Story by William Hughes
In our conclusion of Henry Passi’s interview on his life in the Air Force, the expressive storyteller is a true one of a kind gentleman with goals in mind. He went after and achieved greatness, has a keen memory for names and stops along the way, a love of Cecil County, the respect for our veterans as he is one and a love for his wife Sylva who played an important part of his military career and his own life. He not only talks about history, he lived it firsthand.
“All wars are terrible, I’ll tell you that. When we arrived at Travis Air Force Base (California), our own Air Force people, I don’t know by what authority, suggested to us when we go to San Francisco, do not wear your uniforms because of all the demonstrations against the war. That was unbelievable. It really took me. I went in, took a shower, put on a clean uniform, shared a ride with three other guys to San Francisco Airport. My family was in southern California, they were waiting for me to get back. On the way, I was reading the San Francisco newspaper in this taxi. Reading the reports on Vietnam, how our troops were ready to rebel because they were being forced to go into Cambodia. Less than 72 hours prior to that, I had flown in there with them. I saw with my own eyes how high the moral was. This is a classic example of how the press mislead the American public. Well I was at San Francisco Airport, marched around a couple of hours waiting to catch a flight to where my family was at, but I was really upset about that reporting. Got home, had dinner, I couldn’t sleep that night. Just anxiety with the time change and everything, but it really bothered me.”
“Our next assignment was at Andrews (Air Force Base, Maryland). I picked up the family in southern California and we took some leave. When we got back here, we lived in Silver Spring (Maryland). We took verbal abuse from our neighbors because of this situation in Vietnam. Silva had been verbally abused by our neighbors in California who didn’t know the situation. That’s how bad that misreporting affected our nation.”
“I became a veteran on the 3rd of February, 1983. I’ve completed 30 years in the Air Force. The retirement ceremonies and activities were at Andrews Air Force Base. A lot of classmates from high school, county officials came to the retirement. It was a lovely day. My mother was still alive, so she was there and Sylva was there. I will tell you to this day, Sylva was an important part of my life and my Air Force career. Besides handling all 18 of our movies, taking care of three children who all made out very well, she got more involved in the social aspect, she made a big difference. Very few veterans wives really get active, but my wife did. A lot of people believe that in military careers, wives aren’t important in it. Women don’t get the credit they deserve of taking care of their family’s and taking care of their husbands. I feel this very strongly.”

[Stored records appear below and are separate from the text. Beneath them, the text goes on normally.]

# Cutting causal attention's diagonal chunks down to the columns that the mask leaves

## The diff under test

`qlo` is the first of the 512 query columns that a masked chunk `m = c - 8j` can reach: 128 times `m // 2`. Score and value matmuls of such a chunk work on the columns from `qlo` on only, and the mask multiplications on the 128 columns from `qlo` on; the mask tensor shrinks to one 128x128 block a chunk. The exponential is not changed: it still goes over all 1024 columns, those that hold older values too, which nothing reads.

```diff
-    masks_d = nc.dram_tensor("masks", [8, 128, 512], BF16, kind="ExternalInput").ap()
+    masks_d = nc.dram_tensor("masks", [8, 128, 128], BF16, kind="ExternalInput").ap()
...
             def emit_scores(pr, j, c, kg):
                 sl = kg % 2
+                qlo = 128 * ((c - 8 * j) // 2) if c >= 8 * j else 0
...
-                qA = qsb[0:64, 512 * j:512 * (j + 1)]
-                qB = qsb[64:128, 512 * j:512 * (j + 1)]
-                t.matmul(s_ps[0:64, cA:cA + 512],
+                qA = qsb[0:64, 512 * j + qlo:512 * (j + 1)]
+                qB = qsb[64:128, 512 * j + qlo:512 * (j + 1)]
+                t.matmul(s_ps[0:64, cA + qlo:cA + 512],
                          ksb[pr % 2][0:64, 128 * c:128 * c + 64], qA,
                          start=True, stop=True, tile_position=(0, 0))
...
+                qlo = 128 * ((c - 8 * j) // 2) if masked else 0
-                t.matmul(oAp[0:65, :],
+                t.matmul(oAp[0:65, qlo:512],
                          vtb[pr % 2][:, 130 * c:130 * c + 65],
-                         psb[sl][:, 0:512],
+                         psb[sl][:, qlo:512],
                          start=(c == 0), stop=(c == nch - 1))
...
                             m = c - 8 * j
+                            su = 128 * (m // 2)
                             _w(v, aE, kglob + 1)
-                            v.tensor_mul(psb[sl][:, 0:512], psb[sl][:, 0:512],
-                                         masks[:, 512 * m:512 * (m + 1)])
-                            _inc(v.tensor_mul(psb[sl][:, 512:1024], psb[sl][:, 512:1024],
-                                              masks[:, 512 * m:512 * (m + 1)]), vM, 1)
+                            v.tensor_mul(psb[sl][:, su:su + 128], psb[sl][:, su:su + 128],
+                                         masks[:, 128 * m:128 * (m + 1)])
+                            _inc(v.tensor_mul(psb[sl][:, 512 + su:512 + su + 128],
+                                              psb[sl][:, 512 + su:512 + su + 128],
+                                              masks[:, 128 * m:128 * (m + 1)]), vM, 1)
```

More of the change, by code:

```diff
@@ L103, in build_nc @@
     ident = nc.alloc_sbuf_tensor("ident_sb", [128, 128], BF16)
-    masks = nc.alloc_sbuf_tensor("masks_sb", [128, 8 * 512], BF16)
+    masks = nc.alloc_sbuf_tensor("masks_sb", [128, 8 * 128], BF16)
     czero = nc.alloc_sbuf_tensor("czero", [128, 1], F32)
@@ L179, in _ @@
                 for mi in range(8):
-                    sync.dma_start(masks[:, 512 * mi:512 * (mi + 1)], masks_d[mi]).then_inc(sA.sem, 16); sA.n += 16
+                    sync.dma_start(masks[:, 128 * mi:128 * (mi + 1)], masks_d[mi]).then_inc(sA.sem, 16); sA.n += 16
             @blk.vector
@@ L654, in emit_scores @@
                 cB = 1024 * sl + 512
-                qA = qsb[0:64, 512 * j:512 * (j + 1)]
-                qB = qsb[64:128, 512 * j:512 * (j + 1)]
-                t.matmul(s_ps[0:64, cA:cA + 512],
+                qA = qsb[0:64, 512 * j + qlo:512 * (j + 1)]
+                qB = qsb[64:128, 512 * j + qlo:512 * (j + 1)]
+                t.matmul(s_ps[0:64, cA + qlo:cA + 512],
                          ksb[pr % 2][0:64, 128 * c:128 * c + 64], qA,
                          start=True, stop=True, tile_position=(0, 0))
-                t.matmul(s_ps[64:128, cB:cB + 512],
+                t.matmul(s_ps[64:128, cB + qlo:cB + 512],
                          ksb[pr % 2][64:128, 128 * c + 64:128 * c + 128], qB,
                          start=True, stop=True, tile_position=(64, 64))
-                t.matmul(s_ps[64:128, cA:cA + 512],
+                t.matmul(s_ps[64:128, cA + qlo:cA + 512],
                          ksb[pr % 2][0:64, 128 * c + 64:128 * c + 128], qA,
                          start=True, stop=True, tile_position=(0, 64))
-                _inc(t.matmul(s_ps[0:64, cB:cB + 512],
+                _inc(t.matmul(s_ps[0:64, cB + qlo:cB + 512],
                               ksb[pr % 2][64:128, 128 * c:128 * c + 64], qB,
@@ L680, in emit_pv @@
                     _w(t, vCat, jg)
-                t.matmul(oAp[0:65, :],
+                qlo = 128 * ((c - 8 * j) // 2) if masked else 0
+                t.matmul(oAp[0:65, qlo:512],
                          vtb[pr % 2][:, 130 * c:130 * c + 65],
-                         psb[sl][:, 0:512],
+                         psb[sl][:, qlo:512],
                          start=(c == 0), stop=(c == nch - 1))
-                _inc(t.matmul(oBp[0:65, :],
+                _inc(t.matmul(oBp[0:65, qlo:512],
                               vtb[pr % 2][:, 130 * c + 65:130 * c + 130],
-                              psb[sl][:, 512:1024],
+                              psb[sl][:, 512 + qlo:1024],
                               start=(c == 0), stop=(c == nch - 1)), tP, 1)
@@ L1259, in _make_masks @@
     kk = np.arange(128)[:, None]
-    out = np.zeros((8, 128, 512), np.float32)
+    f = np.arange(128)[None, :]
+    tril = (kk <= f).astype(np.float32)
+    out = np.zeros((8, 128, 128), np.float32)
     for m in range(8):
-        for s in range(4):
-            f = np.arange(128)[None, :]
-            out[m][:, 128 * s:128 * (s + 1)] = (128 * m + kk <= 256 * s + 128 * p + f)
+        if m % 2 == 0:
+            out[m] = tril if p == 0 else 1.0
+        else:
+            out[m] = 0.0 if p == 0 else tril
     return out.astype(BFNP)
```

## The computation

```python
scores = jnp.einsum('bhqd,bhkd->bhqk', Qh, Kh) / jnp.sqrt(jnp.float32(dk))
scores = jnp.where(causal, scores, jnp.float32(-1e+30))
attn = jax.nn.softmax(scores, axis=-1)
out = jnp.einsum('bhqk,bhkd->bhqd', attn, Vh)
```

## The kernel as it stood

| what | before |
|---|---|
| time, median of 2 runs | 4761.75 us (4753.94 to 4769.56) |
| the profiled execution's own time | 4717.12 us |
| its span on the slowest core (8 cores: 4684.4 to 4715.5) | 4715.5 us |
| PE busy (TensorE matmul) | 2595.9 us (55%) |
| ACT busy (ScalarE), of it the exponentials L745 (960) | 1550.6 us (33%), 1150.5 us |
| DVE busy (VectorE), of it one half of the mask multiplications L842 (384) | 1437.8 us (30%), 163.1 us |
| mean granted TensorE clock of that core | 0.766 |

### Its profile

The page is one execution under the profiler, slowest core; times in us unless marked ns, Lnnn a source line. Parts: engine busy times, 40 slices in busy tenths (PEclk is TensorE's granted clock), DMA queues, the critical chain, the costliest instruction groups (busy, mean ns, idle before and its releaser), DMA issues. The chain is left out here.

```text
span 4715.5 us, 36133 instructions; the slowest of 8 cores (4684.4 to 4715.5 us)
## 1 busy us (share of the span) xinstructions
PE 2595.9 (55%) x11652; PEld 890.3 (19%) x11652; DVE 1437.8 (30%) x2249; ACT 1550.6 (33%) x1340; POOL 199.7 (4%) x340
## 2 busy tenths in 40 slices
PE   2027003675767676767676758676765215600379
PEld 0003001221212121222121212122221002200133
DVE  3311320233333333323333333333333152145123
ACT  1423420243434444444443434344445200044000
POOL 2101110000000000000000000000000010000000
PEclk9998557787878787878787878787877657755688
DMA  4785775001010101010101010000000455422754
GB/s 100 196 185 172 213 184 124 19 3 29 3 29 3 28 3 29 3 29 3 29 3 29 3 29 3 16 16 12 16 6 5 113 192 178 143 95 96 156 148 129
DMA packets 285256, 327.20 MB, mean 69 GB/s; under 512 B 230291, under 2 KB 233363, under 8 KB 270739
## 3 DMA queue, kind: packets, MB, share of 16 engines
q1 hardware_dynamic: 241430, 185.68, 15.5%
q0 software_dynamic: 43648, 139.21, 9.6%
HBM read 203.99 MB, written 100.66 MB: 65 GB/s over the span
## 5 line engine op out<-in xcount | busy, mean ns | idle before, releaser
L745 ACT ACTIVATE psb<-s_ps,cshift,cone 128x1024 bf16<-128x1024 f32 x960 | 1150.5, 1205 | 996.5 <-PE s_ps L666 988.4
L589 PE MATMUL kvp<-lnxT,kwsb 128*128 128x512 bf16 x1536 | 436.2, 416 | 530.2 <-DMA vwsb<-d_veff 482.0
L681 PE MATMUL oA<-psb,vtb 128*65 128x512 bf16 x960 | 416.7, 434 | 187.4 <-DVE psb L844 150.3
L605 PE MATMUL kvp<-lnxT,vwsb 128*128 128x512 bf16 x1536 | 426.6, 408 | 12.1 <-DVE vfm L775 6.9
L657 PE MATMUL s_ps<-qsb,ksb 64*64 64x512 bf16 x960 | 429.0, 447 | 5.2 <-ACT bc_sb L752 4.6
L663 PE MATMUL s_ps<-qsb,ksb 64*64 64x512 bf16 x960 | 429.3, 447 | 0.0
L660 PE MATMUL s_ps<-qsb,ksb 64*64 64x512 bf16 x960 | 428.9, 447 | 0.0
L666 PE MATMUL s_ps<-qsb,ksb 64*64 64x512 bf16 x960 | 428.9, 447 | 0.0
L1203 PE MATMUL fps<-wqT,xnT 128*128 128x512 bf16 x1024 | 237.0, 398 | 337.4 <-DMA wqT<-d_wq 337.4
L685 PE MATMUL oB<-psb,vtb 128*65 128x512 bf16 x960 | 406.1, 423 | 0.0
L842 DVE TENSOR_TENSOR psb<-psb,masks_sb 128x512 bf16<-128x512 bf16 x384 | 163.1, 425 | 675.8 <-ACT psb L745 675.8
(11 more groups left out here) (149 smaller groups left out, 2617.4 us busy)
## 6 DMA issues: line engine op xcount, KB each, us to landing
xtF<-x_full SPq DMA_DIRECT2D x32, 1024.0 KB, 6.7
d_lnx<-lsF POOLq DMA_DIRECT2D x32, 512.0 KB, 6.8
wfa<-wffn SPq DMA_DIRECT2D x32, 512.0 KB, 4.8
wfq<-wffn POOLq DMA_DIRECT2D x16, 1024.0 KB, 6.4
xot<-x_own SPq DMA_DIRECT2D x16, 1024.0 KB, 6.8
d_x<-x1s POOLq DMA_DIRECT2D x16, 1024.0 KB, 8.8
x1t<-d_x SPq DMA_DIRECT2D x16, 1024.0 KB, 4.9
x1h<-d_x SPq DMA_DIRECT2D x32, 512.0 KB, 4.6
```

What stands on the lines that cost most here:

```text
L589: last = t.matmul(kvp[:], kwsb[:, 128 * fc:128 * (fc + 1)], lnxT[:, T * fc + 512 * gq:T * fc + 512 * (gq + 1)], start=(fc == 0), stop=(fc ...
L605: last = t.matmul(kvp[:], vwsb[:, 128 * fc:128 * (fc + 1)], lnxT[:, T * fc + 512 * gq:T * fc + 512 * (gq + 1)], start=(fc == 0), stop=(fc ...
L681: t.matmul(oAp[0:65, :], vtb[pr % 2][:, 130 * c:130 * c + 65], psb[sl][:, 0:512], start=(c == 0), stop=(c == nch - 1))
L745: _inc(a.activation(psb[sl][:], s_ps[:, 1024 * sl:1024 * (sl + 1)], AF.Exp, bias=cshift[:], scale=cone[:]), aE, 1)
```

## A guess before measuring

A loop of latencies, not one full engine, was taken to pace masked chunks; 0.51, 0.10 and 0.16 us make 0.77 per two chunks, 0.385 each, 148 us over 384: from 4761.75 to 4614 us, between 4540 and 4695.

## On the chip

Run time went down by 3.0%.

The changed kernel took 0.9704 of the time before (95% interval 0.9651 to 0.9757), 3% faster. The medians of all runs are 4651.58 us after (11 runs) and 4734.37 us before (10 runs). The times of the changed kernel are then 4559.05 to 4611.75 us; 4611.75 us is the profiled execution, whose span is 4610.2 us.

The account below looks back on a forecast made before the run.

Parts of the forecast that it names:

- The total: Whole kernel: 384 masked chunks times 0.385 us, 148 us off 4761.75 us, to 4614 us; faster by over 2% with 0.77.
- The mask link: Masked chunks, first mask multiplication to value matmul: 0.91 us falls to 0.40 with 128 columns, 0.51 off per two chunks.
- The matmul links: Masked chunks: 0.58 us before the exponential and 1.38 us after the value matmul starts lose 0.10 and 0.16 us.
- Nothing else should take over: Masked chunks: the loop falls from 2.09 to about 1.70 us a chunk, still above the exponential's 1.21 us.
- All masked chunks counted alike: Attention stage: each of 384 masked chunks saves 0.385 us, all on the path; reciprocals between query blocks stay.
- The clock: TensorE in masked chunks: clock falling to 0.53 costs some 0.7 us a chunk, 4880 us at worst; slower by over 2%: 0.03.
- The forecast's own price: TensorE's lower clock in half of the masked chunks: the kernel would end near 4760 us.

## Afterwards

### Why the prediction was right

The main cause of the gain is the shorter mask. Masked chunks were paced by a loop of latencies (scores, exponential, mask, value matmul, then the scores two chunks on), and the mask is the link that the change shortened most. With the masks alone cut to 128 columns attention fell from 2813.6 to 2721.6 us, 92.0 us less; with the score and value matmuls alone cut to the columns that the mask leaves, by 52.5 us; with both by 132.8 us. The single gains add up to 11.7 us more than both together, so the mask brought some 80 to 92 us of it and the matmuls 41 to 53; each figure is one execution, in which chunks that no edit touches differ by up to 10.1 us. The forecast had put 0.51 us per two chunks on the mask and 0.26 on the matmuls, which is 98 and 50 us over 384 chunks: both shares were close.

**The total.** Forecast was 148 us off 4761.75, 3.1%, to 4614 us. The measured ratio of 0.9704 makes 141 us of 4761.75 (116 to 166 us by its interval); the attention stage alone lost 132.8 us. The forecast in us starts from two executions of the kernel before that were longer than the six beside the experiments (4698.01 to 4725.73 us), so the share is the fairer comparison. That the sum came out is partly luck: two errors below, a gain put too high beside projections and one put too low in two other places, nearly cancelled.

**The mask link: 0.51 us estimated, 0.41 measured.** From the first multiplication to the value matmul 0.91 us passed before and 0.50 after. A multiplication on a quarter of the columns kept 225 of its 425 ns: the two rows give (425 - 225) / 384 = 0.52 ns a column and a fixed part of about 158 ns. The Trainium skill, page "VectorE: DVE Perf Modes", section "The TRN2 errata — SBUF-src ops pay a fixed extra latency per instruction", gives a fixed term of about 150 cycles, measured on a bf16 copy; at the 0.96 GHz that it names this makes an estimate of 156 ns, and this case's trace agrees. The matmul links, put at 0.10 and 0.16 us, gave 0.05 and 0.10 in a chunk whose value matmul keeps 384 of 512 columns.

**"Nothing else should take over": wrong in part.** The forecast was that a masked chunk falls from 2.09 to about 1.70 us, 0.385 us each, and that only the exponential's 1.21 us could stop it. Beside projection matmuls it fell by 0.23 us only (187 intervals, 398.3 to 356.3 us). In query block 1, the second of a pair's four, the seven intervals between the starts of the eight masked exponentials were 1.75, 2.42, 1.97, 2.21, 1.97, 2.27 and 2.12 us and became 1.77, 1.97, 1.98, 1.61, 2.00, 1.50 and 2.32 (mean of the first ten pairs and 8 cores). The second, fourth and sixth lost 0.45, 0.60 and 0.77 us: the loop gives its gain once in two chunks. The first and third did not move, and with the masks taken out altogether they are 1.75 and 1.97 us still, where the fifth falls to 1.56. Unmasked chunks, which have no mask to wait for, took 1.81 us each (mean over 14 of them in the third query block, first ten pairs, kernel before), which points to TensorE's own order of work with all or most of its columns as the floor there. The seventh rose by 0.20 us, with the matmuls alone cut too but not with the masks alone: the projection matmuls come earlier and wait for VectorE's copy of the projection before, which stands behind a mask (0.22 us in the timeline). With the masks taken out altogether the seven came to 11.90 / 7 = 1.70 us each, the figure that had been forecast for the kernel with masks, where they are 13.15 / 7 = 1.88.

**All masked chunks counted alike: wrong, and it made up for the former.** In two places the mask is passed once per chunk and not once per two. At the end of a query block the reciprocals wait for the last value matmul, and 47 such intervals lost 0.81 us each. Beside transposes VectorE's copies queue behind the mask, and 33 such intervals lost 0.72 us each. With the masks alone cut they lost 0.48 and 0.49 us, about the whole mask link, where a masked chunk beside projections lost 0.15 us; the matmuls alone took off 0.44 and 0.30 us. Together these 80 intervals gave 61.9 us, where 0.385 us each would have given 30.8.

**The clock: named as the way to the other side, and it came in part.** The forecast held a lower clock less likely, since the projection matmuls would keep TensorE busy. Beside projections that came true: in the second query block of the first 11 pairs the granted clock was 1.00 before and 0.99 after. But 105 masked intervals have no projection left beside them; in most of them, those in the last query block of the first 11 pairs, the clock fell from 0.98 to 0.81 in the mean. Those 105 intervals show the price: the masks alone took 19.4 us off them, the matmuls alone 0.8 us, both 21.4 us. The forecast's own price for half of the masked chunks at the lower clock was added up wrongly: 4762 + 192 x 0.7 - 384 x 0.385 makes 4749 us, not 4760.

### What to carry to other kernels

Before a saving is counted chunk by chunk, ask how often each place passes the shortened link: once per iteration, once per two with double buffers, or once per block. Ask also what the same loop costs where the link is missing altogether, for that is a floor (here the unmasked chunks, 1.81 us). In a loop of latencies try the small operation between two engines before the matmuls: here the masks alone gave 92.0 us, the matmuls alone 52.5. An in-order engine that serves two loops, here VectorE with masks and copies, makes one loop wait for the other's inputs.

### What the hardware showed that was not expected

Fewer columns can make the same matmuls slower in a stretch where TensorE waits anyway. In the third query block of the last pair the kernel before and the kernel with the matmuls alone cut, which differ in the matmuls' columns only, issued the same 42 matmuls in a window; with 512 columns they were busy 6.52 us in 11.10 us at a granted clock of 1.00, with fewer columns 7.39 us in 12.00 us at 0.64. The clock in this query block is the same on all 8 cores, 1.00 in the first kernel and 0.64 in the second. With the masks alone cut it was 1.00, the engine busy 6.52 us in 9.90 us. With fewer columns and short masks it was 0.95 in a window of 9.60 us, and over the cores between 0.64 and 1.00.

“When we came back here (Cecil County), I immediately became a life member of the VFW of North East. Got involved a couple of years later with the Rising Sun American Legion. The thing that we were proud of is that we started the Salute To Veterans and the veterans organization sponsors it on the 3rd of July, always the evening before the 4th of July with a big fireworks display in North East. We’ve done that for 20 years now. Carol England and I were first there, now it’s changed leadership. Because of my health and Sylva’s health last year, I resigned from it, but I still support it.”